Titre original : Nanoparticules multifonctionnelles pour une thérapie par la lumière guidée par IRM

 
Le traitement des tumeurs cérébrales primitives malignes du cerveau, dont le glioblastome multiforme est la forme la plus agressive, représente un des plus importants défis thérapeutique. Ces tumeurs sont souvent décelées tardivement et les pronostics de survie restent parmi les plus graves de la cancérologie.

La neurochirurgie, quand elle est possible (pour environ 75% des patients), représente l'option thérapeutique de référence, mais l'exérèse ne concerne souvent que la partie volumineuse centrale de la tumeur, tandis que la zone périphérique infiltrante est, quant à elle, beaucoup plus difficile à identifier, à visualiser et donc à traiter. En dépit des progrès réalisés en neurochirurgie, l'exérèse reste le plus souvent subtotale.

Depuis deux ans, en partenariat avec les équipes spécialisées en chimie et photophysique*, les recherches du Centre de Recherche en Automatique de Nancy (C.R.A.N UMR 7039 CNRS, Nancy-Université, site du Centre Alexis Vautrin) se concentrent sur la mise au point d'une technologie innovante, visant à atteindre et détruire l'ensemble de la tumeur.

Imaginez une nanoparticule de moins de 10 nm de diamètre configurée comme une nanoplateforme pour le traitement par la lumière des tumeurs cérébrales.

La stratégie est double. D'une part, il s'agit de traiter les lésions cancéreuses par une thérapie locorégionale sélective ; de l'autre, d'asphyxier la tumeur en s'attaquant au réseau vasculaire qui l'alimente en nutriments et en oxygène.

L'optimisation de la nanoplateforme joue sur trois paramètres, d'abord l'épaisseur de la coquille de la nanoparticule qui doit être suffisamment perméable pour permettre la diffusion de l'oxygène indispensable à la réaction photodynamique initiée par la lumière donc à l'efficacité thérapeutique ;

ensuite l'intensité du signal IRM rehaussé pour permettre l'imagerie nécessaire à l'implantation judicieuse de la fibre optique délivrant la lumière ;

enfin, la nanoplateforme doit être la plus sélective possible, qualité que lui confère sa fonctionnalisation optimisée en peptide ou pseudopeptides, tout en restant photo-activable.

In vitro, les travaux réalisés au CRAN démontrent que les nano-objets développés et optimisés ciblent le récepteur d'intérêt (neuropiline 1) et intensifient le signal en IRM cérébral tout en conservant leur caractéristique photo-activable.

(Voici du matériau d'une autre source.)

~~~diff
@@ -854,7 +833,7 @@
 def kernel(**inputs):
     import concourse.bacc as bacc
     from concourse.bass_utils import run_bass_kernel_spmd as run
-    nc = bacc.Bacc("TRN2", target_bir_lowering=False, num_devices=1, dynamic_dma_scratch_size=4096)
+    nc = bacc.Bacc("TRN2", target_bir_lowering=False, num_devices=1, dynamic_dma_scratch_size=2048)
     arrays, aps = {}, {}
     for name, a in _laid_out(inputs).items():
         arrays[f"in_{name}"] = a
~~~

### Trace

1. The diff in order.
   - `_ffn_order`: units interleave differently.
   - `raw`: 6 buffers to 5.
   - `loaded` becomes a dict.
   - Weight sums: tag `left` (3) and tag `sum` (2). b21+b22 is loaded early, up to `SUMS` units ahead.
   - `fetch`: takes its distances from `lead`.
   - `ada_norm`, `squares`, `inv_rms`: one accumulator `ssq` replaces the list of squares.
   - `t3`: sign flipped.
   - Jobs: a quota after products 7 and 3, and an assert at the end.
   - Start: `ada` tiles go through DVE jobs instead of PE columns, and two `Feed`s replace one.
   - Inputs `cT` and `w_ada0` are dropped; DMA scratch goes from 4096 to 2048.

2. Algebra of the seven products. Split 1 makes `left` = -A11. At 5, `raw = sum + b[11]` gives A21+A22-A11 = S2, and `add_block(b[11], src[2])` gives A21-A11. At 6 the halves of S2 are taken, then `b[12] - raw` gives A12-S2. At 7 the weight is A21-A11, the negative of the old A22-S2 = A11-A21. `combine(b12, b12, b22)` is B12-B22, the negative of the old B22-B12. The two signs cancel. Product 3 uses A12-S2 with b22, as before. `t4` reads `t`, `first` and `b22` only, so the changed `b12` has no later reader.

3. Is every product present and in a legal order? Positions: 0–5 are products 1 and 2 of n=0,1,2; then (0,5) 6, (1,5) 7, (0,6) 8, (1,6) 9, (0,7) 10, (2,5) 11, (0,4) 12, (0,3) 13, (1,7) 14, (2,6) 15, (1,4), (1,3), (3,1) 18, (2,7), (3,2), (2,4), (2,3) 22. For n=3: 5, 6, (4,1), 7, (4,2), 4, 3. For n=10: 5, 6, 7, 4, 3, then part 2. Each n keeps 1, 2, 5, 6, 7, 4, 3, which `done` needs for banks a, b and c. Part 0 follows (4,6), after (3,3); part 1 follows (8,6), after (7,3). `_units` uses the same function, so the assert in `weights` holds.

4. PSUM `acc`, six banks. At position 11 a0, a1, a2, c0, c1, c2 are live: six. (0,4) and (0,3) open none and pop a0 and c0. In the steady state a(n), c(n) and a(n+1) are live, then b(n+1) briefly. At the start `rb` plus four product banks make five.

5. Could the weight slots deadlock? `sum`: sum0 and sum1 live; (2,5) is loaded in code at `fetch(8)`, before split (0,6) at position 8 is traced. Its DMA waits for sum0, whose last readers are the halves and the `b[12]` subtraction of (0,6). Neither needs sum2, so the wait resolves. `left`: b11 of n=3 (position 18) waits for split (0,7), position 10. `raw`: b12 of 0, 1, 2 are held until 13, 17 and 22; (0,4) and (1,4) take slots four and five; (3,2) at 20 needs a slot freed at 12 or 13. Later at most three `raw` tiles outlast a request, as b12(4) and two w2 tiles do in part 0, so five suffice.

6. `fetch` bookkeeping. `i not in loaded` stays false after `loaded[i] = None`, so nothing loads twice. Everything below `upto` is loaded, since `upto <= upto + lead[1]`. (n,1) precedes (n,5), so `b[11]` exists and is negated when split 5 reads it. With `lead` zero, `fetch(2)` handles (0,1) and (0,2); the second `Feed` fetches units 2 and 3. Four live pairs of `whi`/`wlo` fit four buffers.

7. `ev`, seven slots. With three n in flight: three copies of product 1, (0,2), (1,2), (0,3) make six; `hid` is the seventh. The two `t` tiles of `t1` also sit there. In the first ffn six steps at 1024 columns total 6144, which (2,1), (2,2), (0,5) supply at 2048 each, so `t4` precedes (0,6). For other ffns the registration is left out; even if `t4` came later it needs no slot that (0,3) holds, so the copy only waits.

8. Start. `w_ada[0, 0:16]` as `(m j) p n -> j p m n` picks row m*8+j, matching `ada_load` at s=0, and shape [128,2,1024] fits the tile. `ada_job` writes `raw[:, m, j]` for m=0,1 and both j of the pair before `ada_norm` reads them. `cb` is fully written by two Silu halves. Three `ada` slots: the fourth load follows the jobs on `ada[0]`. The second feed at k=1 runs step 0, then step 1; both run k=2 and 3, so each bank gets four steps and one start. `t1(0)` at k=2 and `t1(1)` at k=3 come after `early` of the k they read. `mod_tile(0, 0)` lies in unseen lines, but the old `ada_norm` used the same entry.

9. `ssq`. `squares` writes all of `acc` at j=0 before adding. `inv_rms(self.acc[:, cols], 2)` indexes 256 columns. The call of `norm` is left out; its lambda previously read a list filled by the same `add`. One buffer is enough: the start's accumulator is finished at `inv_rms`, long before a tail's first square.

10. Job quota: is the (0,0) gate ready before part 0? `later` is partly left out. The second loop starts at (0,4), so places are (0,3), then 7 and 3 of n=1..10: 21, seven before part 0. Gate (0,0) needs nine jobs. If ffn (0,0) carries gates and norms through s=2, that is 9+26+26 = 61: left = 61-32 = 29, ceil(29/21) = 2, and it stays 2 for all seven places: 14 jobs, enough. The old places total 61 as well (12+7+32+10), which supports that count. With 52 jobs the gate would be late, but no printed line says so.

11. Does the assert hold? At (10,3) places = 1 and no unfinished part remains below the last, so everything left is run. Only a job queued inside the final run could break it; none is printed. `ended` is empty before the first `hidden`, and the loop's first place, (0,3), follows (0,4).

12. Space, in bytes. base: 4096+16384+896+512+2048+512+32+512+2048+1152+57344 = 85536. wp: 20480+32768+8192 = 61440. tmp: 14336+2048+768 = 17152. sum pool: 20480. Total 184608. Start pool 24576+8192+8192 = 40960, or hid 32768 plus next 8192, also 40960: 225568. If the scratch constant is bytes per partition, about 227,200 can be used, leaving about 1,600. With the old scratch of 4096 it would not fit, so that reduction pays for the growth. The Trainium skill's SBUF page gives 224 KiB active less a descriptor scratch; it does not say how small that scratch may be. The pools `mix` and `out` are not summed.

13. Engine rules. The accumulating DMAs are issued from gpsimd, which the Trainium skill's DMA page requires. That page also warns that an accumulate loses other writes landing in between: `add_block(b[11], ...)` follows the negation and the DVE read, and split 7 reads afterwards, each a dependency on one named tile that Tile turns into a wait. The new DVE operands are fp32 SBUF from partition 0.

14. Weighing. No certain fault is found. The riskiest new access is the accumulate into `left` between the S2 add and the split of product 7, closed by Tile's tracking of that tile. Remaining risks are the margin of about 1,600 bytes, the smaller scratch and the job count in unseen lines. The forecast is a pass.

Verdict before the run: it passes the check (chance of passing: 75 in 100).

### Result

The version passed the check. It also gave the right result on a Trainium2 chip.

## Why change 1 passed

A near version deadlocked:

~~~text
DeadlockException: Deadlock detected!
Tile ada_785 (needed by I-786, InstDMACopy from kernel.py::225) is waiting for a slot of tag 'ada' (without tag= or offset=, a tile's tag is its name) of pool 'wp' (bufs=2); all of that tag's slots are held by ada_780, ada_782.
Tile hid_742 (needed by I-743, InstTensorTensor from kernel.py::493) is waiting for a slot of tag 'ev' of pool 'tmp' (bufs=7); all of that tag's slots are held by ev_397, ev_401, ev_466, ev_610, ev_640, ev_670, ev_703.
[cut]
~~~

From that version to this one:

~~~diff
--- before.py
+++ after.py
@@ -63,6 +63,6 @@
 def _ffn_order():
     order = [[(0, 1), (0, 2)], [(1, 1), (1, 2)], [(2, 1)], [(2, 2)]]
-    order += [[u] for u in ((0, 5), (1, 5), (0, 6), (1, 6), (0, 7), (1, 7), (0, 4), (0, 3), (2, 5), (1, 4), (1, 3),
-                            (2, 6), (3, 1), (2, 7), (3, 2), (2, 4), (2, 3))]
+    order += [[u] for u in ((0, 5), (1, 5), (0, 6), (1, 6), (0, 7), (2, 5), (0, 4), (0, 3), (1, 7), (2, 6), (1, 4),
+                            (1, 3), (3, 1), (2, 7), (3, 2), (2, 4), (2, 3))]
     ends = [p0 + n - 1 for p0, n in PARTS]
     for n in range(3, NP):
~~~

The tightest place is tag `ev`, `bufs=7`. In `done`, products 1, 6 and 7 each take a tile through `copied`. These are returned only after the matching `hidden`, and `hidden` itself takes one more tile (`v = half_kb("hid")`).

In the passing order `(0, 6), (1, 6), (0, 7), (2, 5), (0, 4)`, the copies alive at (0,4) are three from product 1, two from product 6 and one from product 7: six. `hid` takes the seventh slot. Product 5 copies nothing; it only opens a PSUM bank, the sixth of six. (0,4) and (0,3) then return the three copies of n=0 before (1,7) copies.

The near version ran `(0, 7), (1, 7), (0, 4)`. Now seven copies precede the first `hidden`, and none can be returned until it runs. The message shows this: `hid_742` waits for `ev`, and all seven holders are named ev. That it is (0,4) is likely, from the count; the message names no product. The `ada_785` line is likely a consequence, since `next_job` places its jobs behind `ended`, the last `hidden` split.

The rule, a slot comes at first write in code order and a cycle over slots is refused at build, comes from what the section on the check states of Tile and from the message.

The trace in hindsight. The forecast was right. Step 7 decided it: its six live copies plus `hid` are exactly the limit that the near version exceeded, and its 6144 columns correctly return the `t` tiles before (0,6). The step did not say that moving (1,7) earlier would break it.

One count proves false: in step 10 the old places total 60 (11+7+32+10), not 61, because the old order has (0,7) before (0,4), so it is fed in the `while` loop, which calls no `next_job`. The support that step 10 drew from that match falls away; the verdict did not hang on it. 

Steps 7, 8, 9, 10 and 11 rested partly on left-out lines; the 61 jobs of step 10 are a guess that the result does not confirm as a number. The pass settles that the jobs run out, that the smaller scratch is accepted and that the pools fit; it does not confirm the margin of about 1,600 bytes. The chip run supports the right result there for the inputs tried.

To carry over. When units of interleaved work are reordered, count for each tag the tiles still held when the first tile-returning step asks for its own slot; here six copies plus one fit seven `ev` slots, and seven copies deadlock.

Les essais in vivo réalisés en 2010, ont permis aux chercheurs de valider la faisabilité du concept qui consiste à réaliser la thérapie photodynamique en interstitielle guidée par l'IRM.

En effet, après administration des nanoparticules multifonctionnelles, on visualise nettement un rehaussement du signal au niveau de la zone tumorale, ce qui permet d'optimiser l'implantation de la fibre optique (moins de 300 µm de diamètre) qui impulse la réaction photodynamique au sein de la lésion à traiter.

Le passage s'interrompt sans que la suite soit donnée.